Designing Copolymer Self-Assembly
Designing Copolymer Self-Assembly
Friday, November 22, 2013
The same evolutionary strategies we used for the design of macroscopic granular molecules (see 3/3/13 entry) can also be applied to the design of more microscopic systems. In collaboration with Juan de Pablo’s group at U of Chicago’s Institute for Molecular Engineering, we showed that this makes it possible to optimize the self-assembly of nano-scale domain patterns in thin films of diblock copolymers.
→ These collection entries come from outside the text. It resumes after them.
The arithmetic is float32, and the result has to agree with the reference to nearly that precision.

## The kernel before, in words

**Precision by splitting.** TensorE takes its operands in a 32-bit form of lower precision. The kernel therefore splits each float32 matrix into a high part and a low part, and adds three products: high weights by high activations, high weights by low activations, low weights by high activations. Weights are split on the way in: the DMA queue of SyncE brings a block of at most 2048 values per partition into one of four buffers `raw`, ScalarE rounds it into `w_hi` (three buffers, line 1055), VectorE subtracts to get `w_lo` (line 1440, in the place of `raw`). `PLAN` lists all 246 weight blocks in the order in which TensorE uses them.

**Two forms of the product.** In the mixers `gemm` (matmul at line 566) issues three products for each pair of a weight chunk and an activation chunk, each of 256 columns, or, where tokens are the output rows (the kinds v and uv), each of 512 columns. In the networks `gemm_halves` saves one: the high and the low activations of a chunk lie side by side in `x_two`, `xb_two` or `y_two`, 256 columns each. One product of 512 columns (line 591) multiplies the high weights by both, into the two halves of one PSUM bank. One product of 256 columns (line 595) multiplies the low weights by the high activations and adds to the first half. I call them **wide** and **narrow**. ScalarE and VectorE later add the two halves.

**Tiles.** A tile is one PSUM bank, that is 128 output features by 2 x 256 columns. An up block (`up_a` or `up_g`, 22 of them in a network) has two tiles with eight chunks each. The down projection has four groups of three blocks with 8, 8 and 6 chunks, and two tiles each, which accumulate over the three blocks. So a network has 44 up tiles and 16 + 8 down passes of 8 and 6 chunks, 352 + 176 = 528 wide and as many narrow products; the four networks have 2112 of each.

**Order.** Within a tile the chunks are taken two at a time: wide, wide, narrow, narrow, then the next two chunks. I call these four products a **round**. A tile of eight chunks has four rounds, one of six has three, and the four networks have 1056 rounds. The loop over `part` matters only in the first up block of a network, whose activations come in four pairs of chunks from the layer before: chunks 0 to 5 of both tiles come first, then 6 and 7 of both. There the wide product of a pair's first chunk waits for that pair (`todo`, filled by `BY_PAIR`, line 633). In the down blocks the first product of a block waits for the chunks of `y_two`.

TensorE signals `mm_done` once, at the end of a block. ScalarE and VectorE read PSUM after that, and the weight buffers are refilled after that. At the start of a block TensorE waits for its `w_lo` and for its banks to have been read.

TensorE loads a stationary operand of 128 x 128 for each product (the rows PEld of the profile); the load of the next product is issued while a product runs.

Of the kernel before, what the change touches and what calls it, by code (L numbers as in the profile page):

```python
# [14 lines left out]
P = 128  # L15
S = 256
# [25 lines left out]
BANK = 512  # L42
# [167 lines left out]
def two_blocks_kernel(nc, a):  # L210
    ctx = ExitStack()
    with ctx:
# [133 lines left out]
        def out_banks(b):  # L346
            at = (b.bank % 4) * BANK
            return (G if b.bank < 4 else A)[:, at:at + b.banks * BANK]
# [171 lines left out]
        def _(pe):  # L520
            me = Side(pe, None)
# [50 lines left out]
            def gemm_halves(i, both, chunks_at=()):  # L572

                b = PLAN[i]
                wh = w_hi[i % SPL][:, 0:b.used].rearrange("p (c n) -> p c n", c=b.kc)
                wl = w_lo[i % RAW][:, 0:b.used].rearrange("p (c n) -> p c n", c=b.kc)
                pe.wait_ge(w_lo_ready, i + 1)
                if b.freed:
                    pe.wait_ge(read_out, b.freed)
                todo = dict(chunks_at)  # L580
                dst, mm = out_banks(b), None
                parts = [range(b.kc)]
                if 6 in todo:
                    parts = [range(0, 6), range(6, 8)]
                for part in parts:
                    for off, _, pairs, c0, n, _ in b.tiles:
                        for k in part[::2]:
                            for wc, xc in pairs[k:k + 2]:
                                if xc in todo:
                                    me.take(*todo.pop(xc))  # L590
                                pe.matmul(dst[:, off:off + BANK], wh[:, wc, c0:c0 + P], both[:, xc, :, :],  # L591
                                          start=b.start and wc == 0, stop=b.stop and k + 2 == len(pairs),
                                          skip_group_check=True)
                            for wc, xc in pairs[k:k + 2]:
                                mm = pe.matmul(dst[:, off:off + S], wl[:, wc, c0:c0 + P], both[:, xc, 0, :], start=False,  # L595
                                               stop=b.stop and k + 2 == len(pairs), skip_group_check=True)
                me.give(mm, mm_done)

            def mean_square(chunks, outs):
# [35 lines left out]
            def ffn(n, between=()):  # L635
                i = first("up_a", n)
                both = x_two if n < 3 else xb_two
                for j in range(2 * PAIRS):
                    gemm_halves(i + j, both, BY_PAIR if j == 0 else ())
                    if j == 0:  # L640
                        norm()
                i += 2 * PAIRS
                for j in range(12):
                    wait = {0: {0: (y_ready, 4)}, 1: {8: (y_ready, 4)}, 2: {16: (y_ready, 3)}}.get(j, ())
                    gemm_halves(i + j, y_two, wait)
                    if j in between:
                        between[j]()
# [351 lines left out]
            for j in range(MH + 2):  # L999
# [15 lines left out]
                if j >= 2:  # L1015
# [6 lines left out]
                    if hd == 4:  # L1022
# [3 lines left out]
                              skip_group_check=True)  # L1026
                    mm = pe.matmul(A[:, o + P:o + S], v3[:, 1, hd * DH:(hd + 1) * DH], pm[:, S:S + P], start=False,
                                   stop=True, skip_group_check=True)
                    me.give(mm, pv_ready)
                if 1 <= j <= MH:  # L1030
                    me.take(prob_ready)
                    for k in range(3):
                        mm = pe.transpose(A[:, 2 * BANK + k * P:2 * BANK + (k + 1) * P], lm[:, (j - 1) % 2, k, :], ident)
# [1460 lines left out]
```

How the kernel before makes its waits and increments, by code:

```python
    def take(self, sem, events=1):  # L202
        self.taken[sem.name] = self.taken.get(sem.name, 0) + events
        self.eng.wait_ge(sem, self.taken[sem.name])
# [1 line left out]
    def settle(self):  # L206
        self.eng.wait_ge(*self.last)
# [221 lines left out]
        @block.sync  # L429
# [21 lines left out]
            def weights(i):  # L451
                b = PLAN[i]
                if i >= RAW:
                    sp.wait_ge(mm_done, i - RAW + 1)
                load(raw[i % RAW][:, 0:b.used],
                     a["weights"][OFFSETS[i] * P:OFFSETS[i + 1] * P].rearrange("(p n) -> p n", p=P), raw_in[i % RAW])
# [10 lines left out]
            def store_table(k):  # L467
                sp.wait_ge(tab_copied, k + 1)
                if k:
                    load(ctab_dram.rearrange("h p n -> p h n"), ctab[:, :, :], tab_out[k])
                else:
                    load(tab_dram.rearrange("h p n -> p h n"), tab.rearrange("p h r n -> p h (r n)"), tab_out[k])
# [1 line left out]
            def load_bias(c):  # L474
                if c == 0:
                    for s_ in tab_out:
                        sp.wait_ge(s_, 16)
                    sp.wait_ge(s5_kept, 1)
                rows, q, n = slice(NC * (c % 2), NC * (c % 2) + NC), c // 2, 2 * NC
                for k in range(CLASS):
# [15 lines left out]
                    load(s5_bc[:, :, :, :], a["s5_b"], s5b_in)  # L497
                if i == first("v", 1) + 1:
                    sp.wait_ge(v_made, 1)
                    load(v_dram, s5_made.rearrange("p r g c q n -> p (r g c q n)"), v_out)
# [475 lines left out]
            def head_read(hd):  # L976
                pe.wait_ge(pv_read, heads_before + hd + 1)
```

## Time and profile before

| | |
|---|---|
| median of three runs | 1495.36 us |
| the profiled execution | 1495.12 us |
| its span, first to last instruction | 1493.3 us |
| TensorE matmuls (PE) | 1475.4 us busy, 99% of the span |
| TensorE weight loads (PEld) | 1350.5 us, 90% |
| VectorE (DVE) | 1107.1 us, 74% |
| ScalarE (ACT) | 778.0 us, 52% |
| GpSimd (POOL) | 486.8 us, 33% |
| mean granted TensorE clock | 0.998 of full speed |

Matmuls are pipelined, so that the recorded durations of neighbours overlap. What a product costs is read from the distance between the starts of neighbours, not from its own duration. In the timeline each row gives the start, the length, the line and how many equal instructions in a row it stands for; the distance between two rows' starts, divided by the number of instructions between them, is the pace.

Directed assembly of block polymers is rapidly becoming a viable strategy for lithographic patterning of nanoscopic features. One of the key attributes of directed assembly is that an underlying chemical or topographic substrate pattern used to direct assembly need not exhibit a direct correspondence with the sought after block polymer morphology, and past work has largely relied on trial-and-error approaches to design appropriate patterns. In this work, a computational evolutionary strategy is proposed to solve this optimization problem. By combining the Cahn–Hilliard equation, which is used to find the equilibrium morphology, and the covariance-matrix evolutionary strategy, which is used to optimize the combined outcome of particular substrate–copolymer combinations, we arrive at an efficient method for design of substrates leading to non-trivial, desirable outcomes.
•Jian Qin, Gurdaman S. Khaira, Yongrui Su, Grant P. Garner, Marc Miskin, Heinrich M. Jaeger, and Juan J. de Pablo, “Optimizing directed self-assembled morphology”, Soft Matter 9, 11467–11472 (2103). pdf file
The image above is from the inside cover of the corresponding issue of Soft Matter. The background shows the spontaneously micro-phase-separated domain pattern (similar to a disordered fingerprint) in the absence of markers on the substrate. The colors red and blue indicate the domains in which one of the two blocks of the copolymer dominates. The typical domain spacing is ~50nm (see also the 12/30/2000 entry). The two rows of squares in the foreground show how marker placement, optimized via the evolutionary algorithm, makes it possible to direct the copolymer domain pattern into self-assembling the 10 letters S.O.F.T.M.A.T.T.E.R.